In 1982, a Miami judge issued a warrant to search Prince Turki Bin Abdul Aziz’s 24th-floor penthouse to determine if he was holding Nadia Lutefi Mustafa, an Egyptian woman, against her will. Turki and his French bodyguards prevented a search from taking place, then won retroactive diplomatic immunity to forestall any legal unpleasantness.
In 1988, the Saudi defense attaché in Washington, Col. Abdulrahman S. Al-Banyan, employed a Thai domestic, Mariam Roungprach, until she escaped his house by crawling out a window. She later told how she had been imprisoned there, did not get enough food, and was not paid. Interestingly, her work contract specified that she could not leave the house or make telephone calls without her employer’s permission.
In 1991, Prince Saad Bin Abdul-Aziz Al Saud and his wife, Princess Noora, lived on two floors of the Ritz-Carlton Houston. Two of their servants, Josephine Alicog of the Philippines and Sriyani Marian Fernando of Sri Lanka, filed a suit against the prince, alleging they were for five months held against their will, “by means of unlawful threats, intimidation and physical force,” they were only partially paid, denied medical treatment, and suffered mental and physical abuse.

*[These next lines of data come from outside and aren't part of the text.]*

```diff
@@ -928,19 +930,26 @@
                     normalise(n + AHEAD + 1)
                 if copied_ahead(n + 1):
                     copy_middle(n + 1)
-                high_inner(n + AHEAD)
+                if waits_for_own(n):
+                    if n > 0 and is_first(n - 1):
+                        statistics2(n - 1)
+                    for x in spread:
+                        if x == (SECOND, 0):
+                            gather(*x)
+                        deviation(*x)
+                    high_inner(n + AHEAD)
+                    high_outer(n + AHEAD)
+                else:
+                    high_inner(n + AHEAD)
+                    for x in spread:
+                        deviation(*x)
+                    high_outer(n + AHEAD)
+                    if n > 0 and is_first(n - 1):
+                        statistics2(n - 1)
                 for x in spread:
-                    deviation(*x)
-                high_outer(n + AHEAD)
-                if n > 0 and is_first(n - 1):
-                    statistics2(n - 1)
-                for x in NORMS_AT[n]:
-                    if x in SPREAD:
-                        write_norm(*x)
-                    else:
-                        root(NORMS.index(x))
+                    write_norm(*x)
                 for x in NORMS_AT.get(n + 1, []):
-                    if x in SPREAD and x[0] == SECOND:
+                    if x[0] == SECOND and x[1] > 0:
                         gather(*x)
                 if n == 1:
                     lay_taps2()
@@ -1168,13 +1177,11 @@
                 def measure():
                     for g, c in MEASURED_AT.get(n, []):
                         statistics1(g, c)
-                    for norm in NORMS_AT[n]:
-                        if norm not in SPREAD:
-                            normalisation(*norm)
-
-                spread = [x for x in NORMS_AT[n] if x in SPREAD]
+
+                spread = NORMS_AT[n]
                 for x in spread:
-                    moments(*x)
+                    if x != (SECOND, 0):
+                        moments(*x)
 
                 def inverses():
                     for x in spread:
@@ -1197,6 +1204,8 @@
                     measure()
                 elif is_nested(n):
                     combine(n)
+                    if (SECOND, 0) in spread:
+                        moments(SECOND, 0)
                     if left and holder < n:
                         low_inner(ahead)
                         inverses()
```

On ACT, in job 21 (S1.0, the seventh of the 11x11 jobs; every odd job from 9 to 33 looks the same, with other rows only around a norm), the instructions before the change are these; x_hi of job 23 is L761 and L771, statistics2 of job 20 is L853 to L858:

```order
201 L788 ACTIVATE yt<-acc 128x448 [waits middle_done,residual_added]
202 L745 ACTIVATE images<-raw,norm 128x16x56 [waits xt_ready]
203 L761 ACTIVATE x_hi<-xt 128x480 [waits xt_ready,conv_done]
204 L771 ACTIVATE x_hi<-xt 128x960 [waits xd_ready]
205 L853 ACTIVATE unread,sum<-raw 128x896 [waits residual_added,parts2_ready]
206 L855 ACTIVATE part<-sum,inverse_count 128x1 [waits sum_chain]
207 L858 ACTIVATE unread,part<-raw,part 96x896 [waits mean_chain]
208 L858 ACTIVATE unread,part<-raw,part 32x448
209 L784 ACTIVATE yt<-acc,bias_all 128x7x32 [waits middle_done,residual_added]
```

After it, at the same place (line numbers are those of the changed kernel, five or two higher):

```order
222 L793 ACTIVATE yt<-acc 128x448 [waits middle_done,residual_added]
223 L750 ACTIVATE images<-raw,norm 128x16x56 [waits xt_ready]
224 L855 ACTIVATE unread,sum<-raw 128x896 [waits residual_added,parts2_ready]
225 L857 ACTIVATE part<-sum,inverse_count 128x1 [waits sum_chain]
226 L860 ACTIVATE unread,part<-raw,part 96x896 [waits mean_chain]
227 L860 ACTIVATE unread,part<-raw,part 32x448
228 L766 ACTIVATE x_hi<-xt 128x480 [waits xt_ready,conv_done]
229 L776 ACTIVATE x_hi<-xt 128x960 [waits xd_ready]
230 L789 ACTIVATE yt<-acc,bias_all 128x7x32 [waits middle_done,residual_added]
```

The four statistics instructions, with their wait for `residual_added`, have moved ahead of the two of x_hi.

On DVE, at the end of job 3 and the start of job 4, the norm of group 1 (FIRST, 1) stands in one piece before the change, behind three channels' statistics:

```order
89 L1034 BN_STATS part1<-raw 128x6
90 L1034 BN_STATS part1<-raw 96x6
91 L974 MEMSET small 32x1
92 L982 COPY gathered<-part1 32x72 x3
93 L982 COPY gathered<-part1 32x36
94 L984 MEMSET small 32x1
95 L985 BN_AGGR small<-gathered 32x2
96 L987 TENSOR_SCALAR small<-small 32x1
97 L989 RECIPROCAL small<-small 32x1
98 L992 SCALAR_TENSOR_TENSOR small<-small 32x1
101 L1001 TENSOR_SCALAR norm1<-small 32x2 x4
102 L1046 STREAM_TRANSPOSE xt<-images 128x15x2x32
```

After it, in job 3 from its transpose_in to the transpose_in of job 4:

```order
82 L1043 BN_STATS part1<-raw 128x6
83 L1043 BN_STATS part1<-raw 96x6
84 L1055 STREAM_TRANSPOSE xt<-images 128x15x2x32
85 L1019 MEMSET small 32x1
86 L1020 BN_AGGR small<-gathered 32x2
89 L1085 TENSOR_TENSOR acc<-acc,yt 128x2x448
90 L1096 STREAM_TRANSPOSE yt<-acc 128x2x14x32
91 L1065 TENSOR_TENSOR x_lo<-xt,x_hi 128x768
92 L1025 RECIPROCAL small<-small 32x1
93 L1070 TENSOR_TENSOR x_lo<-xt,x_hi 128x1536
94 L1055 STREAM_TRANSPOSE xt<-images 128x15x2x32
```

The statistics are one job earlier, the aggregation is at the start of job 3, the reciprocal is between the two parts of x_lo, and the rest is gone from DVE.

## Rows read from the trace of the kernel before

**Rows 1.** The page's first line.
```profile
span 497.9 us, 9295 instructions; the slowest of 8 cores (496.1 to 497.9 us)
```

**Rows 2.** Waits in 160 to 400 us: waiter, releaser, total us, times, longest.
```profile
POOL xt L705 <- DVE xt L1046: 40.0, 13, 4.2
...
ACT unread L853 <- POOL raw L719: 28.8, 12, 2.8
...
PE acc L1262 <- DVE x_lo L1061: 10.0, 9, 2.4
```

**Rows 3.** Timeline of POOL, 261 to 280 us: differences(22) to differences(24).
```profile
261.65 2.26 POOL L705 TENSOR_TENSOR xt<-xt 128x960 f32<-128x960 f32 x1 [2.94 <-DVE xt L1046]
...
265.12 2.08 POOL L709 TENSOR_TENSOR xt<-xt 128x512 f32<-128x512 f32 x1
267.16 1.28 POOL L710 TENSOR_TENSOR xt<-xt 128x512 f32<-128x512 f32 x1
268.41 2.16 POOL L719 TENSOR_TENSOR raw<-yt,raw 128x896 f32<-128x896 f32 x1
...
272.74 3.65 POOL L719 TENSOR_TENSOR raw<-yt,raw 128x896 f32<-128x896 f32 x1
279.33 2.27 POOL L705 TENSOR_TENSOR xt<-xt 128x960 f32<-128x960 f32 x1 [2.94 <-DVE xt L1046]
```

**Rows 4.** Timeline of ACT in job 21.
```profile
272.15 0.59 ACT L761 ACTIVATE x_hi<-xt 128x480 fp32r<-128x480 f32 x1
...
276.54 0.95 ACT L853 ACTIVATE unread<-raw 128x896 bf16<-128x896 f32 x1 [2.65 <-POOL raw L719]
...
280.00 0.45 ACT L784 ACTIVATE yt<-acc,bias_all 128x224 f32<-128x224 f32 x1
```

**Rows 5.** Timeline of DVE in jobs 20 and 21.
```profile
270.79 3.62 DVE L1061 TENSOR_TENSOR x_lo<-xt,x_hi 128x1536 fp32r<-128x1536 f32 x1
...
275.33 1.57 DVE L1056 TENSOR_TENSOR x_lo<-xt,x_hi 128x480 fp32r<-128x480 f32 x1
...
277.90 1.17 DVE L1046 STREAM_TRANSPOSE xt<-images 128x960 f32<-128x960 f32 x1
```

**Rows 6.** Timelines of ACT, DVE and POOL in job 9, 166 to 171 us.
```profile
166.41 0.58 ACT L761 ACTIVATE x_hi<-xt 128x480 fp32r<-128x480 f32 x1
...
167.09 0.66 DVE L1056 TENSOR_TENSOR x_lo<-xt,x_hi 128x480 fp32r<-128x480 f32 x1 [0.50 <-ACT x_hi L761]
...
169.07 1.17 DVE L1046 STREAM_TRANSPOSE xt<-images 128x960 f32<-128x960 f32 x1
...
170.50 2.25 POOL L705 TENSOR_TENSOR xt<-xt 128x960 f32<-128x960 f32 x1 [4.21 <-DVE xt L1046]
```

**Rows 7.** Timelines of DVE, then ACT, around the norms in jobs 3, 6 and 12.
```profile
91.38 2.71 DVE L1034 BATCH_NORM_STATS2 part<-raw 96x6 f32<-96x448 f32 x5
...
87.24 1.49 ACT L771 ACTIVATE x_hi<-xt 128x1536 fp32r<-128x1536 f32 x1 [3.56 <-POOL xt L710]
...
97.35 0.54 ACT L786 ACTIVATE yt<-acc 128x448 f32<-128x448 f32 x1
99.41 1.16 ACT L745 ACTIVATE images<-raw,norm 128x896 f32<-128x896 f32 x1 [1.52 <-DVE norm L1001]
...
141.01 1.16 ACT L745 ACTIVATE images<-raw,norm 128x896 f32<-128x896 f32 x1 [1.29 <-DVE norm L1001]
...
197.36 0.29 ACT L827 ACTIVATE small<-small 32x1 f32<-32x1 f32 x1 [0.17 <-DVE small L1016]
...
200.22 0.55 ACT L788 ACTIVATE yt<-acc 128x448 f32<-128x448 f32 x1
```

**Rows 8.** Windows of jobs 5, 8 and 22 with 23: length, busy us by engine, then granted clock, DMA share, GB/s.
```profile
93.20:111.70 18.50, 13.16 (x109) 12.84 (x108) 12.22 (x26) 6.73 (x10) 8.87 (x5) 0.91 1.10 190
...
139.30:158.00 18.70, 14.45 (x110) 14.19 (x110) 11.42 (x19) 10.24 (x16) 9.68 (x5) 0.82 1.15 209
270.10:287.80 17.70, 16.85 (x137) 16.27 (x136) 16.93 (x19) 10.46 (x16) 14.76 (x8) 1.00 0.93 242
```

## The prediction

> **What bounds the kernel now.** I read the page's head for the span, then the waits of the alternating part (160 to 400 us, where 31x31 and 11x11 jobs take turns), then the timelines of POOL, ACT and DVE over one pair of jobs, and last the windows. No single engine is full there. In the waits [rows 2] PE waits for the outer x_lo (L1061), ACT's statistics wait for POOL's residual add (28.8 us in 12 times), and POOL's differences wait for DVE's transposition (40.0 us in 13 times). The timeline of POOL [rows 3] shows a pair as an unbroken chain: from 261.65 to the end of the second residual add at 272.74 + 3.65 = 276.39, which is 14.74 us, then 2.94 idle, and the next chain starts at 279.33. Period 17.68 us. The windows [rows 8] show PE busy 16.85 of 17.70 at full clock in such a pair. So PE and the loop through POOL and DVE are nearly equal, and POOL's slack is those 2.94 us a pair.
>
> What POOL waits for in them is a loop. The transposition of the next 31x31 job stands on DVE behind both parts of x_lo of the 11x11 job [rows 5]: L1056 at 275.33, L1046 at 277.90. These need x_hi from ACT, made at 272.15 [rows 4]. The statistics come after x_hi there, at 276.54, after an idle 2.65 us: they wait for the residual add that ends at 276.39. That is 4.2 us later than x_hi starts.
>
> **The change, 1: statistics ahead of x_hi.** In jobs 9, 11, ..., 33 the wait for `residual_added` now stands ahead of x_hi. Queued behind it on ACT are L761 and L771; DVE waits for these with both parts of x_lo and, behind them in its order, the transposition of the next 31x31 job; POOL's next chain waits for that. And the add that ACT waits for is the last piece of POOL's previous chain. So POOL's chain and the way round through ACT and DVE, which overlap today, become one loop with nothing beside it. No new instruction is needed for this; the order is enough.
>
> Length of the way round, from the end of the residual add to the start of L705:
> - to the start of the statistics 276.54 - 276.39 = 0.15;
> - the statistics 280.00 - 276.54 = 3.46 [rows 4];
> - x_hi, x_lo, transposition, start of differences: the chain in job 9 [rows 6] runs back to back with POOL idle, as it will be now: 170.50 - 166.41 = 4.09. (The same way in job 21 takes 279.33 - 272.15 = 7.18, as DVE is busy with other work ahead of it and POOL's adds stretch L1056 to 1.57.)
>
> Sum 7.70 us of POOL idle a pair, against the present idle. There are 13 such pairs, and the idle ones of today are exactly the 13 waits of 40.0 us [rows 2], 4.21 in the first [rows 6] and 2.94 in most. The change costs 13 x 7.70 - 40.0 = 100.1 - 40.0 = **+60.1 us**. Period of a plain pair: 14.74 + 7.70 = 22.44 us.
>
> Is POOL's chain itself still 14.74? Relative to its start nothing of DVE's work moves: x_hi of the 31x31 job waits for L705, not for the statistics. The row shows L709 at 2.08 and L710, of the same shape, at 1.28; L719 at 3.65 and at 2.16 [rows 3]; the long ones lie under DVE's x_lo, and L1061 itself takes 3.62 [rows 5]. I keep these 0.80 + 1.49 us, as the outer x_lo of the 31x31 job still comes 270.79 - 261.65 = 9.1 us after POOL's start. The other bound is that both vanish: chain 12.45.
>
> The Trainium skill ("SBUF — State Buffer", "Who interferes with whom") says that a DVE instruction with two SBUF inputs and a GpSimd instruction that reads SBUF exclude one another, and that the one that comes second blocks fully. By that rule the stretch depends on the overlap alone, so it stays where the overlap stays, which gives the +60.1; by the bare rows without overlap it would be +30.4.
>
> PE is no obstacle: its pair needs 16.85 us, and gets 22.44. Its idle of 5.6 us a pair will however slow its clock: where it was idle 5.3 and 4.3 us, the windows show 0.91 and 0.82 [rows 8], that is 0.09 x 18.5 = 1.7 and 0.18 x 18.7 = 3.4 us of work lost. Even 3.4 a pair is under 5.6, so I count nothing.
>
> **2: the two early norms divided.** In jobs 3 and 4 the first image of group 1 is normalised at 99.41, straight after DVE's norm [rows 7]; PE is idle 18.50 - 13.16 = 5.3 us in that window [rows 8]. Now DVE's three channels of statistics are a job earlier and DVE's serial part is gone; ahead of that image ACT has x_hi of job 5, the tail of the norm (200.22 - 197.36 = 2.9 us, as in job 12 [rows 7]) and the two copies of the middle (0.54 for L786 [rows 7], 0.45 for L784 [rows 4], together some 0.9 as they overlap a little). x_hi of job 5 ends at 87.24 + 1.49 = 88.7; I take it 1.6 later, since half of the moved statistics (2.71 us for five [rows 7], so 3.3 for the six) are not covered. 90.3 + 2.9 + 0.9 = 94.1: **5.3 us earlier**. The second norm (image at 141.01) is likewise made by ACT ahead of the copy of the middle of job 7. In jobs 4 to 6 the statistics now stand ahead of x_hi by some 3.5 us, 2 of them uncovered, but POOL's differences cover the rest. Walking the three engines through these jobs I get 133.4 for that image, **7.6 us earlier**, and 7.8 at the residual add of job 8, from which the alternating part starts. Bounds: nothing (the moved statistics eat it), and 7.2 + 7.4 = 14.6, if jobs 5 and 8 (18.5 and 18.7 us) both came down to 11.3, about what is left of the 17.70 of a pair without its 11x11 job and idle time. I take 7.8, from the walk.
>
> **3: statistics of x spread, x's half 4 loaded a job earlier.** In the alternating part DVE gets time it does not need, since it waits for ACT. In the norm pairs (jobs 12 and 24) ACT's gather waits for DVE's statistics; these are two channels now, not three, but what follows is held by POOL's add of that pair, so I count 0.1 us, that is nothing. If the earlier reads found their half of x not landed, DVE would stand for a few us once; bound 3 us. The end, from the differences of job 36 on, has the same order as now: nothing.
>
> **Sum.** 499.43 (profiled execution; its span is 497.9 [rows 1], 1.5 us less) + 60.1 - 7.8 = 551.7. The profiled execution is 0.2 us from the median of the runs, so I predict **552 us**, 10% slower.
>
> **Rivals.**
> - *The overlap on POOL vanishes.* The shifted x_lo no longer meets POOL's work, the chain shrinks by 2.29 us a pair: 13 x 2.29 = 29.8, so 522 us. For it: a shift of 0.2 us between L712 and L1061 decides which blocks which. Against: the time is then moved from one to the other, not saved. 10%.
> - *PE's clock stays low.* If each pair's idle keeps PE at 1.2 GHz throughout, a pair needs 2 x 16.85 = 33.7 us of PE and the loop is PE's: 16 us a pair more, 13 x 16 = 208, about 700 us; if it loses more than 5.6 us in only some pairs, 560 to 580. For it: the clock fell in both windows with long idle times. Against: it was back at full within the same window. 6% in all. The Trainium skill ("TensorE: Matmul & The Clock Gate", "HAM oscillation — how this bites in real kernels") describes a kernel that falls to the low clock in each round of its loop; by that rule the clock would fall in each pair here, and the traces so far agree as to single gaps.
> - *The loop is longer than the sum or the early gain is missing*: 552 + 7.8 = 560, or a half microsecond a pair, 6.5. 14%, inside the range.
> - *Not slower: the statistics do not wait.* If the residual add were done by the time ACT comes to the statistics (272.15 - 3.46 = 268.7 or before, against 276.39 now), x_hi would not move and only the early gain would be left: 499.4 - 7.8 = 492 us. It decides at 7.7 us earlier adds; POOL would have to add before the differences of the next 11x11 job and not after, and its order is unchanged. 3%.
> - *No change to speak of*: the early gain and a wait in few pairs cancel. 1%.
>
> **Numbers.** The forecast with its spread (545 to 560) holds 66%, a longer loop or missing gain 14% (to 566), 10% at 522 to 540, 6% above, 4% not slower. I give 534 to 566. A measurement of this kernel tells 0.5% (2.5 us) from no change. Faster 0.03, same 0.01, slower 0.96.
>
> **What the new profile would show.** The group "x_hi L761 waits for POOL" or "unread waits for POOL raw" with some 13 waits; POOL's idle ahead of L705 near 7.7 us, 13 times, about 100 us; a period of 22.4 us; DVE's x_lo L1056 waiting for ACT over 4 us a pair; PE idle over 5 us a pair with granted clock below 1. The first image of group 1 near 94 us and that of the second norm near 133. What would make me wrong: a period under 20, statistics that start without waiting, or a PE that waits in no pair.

In March 2005, a wife of Saudi Prince Mohamed Bin Turki Alsaud, Hana Al Jader, 39, was arrested at her home outside of Boston on charges of forced labor, domestic servitude, falsifying records, visa fraud, and harboring aliens. Al Jader stands accused of compelling two Indonesian women to work for her by making them believe “that if they did not perform such labor, they would suffer serious harm.” If convicted, Al Jader faces up to 140 years in jail and $2.5 million in fines.
There are many other similar instances, for example, the Orlando escapades of Saudi princesses Maha al-Sudairi and Buniah al-Saud. Joel Mowbray tells of twelve female domestics “trapped and abused” in the households of Saudi dignitaries or diplomats.Why is this problem so acute when it comes to affluent Saudis? Four reasons come to mind. Although slavery was abolished in the kingdom in 1962, the practice still flourishes there. Ranking Saudi religious authorities endorse slavery; for example, Sheikh Saleh Al-Fawzan insisted recently that “Slavery is a part of Islam” and whoever wants it abolished he called “an infidel.”...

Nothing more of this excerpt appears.